The role of effective community engagement and deliberation in just transitions was a theme.  Can we uncover and foreground shared values around prosperity, strengthening services, economic activity and future trajectories in communities that are currently masked by deep conflicts over mining or over other resource extraction/exploitation?

Improved regulatory frameworks are needed to close the lifecycle and entrench decarbonisation and just transition – Susan’s paper reminds us that there are social costs and regulatory failures in the shift to renewables as well!

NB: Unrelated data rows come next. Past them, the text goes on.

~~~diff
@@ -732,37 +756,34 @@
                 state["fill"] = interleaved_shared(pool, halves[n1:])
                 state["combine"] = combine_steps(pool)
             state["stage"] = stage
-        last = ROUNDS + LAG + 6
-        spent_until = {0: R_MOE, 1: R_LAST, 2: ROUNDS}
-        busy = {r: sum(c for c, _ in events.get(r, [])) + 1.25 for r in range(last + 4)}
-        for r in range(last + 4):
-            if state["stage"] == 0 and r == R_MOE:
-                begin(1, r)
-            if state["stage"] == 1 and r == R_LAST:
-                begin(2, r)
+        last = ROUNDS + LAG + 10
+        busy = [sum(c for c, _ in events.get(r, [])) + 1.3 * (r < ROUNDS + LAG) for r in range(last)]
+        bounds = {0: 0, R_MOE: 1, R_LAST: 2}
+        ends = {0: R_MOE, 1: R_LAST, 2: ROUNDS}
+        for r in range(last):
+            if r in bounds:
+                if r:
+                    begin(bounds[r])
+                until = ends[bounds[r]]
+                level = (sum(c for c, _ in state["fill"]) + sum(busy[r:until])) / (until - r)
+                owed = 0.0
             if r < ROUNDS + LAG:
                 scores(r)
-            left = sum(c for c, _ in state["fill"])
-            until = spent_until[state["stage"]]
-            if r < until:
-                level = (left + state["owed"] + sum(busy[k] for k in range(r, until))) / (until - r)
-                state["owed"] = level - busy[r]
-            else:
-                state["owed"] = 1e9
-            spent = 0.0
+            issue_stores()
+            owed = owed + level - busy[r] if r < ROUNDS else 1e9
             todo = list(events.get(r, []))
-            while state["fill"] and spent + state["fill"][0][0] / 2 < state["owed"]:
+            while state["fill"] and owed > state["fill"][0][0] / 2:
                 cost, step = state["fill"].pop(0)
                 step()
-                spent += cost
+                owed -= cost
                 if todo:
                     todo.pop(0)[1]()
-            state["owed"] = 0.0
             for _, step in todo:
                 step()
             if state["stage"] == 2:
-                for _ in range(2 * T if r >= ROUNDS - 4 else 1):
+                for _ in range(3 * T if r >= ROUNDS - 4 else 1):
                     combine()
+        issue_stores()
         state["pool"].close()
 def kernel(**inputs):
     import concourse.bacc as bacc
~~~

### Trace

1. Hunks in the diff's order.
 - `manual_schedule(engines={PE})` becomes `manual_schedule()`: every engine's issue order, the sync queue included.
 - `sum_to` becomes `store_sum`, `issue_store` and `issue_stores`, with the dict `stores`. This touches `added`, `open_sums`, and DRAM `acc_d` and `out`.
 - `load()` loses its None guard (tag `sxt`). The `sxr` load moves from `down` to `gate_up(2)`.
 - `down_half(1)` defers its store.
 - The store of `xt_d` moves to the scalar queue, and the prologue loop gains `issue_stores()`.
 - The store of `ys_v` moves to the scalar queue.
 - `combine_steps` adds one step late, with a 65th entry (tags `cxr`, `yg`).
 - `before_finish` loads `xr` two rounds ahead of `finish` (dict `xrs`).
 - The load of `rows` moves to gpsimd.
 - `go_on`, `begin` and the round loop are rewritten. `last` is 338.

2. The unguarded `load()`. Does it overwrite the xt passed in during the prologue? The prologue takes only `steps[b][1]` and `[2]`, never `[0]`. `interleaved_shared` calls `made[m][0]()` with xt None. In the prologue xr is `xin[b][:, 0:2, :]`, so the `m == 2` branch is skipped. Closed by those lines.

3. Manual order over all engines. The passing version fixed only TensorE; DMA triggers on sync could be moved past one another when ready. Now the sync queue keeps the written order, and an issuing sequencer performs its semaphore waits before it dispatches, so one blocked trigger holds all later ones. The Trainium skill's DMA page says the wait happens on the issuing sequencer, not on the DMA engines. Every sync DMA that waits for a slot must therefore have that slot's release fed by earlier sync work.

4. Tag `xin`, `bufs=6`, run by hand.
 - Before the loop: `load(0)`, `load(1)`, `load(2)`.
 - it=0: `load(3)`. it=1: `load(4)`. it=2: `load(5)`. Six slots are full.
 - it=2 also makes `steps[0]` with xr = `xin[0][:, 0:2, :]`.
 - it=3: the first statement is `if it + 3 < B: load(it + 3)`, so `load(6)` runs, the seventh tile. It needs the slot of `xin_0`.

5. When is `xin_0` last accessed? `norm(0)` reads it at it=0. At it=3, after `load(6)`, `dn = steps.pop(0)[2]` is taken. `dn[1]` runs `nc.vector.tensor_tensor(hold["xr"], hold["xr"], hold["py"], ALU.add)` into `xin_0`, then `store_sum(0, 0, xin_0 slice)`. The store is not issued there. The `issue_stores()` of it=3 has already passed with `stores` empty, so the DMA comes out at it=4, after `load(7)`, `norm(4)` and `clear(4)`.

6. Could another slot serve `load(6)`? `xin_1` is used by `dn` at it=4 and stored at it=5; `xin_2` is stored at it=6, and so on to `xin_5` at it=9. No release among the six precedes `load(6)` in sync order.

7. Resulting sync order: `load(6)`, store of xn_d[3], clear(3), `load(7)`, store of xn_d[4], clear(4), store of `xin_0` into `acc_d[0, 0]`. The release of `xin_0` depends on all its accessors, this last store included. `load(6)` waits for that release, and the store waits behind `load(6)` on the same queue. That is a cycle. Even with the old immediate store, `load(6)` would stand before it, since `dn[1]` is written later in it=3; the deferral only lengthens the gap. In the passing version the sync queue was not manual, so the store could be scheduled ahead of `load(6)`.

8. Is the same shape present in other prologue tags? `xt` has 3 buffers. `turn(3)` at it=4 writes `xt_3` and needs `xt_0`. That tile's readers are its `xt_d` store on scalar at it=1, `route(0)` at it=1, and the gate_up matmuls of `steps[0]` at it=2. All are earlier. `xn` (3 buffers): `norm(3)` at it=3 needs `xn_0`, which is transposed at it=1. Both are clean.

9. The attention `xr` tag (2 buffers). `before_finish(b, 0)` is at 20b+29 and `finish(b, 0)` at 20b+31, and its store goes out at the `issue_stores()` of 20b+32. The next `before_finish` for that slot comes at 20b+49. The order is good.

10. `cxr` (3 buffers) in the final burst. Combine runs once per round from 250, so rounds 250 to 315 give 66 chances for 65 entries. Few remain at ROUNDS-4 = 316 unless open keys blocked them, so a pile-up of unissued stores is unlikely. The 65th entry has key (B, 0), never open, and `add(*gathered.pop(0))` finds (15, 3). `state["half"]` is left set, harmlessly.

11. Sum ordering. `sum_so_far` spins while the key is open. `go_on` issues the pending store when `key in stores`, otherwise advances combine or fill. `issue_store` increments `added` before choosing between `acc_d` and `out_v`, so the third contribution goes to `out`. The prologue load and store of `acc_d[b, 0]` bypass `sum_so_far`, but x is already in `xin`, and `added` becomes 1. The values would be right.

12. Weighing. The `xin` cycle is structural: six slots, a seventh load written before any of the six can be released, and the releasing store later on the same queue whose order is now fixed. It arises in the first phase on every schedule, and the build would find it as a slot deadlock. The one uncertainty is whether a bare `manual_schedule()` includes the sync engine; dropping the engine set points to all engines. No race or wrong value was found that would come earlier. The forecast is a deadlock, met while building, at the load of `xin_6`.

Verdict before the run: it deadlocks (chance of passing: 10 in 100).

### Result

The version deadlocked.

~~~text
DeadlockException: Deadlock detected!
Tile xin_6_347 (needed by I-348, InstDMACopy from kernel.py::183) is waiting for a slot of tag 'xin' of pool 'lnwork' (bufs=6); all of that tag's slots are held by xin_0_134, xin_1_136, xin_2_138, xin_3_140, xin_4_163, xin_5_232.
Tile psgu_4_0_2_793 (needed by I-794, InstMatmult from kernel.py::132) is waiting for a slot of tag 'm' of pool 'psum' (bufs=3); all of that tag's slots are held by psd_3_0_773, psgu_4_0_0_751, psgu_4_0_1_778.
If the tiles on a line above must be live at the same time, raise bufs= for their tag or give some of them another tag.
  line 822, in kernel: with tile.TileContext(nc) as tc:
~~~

The regulatory failures and lack of lifecycle analysis we see in coal is also evident in renewables – both in their inputs, but also in the infrastructure. Where these good are produced matters – including renewable energy infrastructure, but also electric car inputs. Again, local communities are bearing the brunt of this transition – this emerging transformation is impacting communities, without effective regulatory regimes at both ends of this transition – the end of coal and the oncoming renewable transformation – so, there is an ongoing energy injustice that is unresolved.

Stuart’s paper considered whether community owned energy systems go some way toward remedying this. Is it a positive move away from neoliberal energy choice towards community self-sufficiency rather than investment in new power plants? The use of community grids and organising autonomy via peer to peer trading. But this continues and entrenches a neoliberal, individual approach to the energy future. These dynamics will lead to corporate energy retreat from rural and remote communities – and community projects needing to step in and fill this gap under the guide of the democratisation of energy.

Further reflections and findings from the workshop will be shared in the new year. Until then, thank you to all involved, as well as the Australian Political Studies Association for bringing us together.